Suddenly, as we stood watching the extraordinary animation of the scene, a reddish light overspread it, and one of our companions exclaimed:  “Ah—­a dust-storm!”

In that very moment it was upon us:  a red cloud rushing across the square out of nowhere, whirling the date-branches over the heads of the squatting throngs, tumbling down the stacks of fruits and vegetables, rooting up the canvas awnings over the lemonade-sellers’ stalls and before the cafe doors, huddling the blinded donkeys under the walls of the fondak, and stripping to the hips the black slave-girls scudding home from the souks.

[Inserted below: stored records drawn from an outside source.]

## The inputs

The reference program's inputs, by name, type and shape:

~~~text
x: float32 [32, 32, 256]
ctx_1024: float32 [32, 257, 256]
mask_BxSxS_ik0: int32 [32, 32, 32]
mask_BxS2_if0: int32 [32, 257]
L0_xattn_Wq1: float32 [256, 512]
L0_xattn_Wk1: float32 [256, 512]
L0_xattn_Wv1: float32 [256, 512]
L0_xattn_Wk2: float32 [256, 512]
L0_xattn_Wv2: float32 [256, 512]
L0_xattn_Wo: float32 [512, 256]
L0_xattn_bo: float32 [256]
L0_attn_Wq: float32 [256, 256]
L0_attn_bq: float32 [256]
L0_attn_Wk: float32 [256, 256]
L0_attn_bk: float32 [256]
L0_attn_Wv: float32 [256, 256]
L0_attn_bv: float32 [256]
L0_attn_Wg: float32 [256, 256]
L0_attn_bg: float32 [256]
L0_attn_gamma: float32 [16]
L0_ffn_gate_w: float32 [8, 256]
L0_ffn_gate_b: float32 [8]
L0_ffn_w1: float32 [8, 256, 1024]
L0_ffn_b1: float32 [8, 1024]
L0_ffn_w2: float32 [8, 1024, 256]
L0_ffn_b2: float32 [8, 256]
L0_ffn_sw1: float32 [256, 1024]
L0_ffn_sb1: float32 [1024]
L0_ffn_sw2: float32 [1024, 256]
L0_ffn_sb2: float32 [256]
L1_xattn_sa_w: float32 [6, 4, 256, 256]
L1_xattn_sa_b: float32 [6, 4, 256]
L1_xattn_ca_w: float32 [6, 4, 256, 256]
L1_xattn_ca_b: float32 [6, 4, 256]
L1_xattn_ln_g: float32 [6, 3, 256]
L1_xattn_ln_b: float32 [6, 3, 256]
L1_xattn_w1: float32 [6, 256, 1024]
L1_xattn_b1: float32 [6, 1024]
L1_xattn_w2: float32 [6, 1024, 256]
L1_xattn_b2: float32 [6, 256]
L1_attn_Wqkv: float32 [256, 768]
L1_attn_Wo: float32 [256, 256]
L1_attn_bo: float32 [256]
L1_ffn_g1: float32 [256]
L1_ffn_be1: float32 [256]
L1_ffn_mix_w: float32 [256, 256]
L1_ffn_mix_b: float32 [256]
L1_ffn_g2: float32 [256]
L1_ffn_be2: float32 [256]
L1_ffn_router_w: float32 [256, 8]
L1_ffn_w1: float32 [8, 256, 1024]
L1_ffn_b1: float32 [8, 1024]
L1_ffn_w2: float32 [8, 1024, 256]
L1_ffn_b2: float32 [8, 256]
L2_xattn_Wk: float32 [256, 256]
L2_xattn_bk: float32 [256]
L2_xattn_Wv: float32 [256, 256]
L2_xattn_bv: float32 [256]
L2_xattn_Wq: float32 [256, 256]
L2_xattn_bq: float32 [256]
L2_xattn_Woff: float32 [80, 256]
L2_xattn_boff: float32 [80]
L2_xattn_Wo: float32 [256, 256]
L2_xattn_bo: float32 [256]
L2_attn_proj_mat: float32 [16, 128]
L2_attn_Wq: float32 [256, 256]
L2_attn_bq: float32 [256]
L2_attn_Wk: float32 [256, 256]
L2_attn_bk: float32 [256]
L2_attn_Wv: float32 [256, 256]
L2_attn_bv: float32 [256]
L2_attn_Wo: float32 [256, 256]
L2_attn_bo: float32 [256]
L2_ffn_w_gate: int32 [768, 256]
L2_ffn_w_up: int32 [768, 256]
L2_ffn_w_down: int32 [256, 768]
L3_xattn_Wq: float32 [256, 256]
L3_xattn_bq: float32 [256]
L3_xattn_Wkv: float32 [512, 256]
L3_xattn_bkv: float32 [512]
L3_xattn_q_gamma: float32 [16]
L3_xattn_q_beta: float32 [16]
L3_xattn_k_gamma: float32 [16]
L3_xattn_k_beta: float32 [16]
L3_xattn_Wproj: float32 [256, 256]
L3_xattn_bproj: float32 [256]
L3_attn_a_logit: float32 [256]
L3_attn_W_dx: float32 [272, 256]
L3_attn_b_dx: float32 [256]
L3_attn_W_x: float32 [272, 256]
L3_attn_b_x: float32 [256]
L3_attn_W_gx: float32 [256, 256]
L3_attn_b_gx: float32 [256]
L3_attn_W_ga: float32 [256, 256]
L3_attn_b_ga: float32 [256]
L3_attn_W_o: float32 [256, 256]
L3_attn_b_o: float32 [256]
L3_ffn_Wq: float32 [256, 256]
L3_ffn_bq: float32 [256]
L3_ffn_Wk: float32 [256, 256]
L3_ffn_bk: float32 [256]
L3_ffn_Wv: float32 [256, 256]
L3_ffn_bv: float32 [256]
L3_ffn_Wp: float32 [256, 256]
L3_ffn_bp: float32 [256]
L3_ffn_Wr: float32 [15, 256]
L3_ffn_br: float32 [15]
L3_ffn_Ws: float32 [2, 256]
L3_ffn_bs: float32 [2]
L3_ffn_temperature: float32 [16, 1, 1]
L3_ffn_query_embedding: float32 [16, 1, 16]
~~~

Such a blast would instantly have scattered any western crowd, but “the patient East” remained undisturbed, rounding its shoulders before the storm and continuing to follow attentively the motions of the dancers and the turns of the story-tellers.  By and bye, however, the gale grew too furious, and the spectators were so involved in collapsing tents, eddying date-branches and stampeding mules that the square began to clear, save for the listeners about the most popular story-teller, who continued to sit on unmoved.  And then, at the height of the storm, they too were abruptly scattered by the rush of a cavalcade across the square.  First came a handsomely dressed man, carrying before him on his peaked saddle a tiny boy in a gold-embroidered orange caftan, in front of whom he held an open book, and behind them a train of white-draped men on showily harnessed mules, followed by musicians in bright dresses.  It was only a Circumcision procession on its way to the mosque; but the dust-enveloped rider in his rich dress, clutching the bewildered child to his breast, looked like some Oriental prince trying to escape with his son from the fiery embraces of desert Erl-maidens.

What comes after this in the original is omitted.